50 mld zł uchroni Polskę przed blackout’em.

Robert Sasina, prezes Polskiego Towarzystwa Przesyłu i Rozdziału Energii Elektrycznej, w rozmowie z portalem wnp.pl przedstawił zagrożenia na jakie narażone są sieci przesyłowe w związku z gwałtownymi zmianami pogody, przedstawił możliwe środki zapobiegawcze oraz ich szacunkowe koszty.

Lato dla polskiej energetyki może okazać się trudnym okresem. Upały zdecydowanie zwiększają pobór energii elektrycznej, a dodatkowo jest to też czas w których, nagłe zmiany pogody w postaci burz, porywistych wiatrów oraz nawet tornad mogą przyczynić się do uszkodzenia sieci przesyłowych. Wszystkie te czynniki powodują, że kwestia zakopania przewodów staję się tematem coraz to szerzej rozważanym.

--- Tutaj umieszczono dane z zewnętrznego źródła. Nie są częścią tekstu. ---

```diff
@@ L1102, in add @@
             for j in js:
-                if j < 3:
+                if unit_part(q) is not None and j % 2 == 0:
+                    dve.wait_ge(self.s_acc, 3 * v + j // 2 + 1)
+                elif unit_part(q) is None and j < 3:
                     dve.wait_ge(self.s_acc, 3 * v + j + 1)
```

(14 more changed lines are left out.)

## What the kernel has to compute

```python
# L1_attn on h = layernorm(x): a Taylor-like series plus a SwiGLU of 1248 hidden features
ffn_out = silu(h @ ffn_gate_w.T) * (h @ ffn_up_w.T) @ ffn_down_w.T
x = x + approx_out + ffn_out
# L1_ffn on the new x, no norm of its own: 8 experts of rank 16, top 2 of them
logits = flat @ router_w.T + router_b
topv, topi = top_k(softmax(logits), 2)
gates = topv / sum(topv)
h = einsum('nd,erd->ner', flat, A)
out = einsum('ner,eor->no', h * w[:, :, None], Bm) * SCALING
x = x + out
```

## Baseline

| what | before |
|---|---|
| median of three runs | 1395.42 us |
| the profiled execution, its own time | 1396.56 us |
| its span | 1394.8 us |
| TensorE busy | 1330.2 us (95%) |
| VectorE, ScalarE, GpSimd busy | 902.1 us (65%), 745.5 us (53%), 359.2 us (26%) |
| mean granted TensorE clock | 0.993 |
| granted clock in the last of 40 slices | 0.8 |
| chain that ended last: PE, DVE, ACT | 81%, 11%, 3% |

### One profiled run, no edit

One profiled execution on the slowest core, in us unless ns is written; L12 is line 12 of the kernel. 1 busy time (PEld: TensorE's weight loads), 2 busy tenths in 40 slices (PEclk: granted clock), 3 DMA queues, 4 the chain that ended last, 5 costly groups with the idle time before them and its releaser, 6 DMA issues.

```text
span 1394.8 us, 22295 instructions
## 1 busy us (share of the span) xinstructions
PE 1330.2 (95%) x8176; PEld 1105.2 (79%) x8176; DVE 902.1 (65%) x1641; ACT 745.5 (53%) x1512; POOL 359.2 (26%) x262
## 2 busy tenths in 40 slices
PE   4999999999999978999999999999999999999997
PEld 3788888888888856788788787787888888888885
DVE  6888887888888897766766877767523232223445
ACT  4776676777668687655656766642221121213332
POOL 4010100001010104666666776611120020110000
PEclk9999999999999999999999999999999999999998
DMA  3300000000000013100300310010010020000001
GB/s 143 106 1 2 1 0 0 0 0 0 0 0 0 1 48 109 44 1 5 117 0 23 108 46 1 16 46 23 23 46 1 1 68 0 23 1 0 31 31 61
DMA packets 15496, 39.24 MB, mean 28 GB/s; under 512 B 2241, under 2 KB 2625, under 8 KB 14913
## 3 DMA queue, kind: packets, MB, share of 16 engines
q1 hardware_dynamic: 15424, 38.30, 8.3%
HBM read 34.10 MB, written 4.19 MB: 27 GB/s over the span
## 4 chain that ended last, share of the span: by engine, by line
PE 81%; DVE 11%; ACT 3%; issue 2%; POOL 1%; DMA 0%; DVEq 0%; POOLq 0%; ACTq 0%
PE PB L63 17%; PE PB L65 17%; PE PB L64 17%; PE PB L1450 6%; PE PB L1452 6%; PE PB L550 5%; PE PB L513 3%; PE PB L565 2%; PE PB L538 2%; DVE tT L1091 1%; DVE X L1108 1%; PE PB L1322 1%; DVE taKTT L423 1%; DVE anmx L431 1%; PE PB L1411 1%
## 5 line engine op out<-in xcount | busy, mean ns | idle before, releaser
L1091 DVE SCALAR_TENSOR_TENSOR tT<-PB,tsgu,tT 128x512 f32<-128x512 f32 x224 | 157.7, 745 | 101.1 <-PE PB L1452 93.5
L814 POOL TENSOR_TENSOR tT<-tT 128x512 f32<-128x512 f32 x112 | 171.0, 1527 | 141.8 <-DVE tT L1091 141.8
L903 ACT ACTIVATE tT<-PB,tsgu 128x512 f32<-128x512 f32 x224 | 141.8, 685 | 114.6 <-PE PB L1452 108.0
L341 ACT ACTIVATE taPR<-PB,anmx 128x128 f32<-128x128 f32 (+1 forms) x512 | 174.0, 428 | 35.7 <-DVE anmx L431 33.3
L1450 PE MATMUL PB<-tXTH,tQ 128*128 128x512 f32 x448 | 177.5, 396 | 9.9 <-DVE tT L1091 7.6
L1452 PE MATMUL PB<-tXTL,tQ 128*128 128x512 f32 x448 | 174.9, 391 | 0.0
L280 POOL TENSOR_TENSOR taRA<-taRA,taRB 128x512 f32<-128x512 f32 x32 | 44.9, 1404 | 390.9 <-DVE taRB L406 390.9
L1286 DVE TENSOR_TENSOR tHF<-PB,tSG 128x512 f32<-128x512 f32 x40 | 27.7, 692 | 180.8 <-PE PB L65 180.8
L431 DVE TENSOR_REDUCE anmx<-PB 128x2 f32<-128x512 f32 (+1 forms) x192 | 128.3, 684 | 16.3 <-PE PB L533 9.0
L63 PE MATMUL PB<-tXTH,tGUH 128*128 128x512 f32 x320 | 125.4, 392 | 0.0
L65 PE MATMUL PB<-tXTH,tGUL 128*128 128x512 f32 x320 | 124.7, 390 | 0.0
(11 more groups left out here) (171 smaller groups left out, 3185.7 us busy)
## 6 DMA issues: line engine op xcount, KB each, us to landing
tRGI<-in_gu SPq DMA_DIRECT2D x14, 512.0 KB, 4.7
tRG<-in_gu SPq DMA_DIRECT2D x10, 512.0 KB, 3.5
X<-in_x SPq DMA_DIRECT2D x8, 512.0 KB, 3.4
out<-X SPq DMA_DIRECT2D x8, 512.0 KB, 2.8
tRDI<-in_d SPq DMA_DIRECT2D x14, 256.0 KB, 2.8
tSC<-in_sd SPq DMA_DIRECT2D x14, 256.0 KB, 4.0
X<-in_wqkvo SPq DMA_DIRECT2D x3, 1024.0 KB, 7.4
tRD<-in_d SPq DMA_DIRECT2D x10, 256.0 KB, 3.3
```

Prezes Sasin stwierdził, że koszt zakopania 150-200 tys. kilometrów linii mógłby kosztować nawet od 40-50 mld zł, ale według niego dzięki takiej inwestycji problemy spowodowane pogodą byłyby nieodczuwalne dla odbiorców.

Budowa napowietrznych linii jest kilkukrotnie tańsza niż podziemnych, jednak ta druga inwestycja, chroniąc producentów przed ogromnymi stratami, w dłuższej perspektywie mogłaby okazać się opłacalna.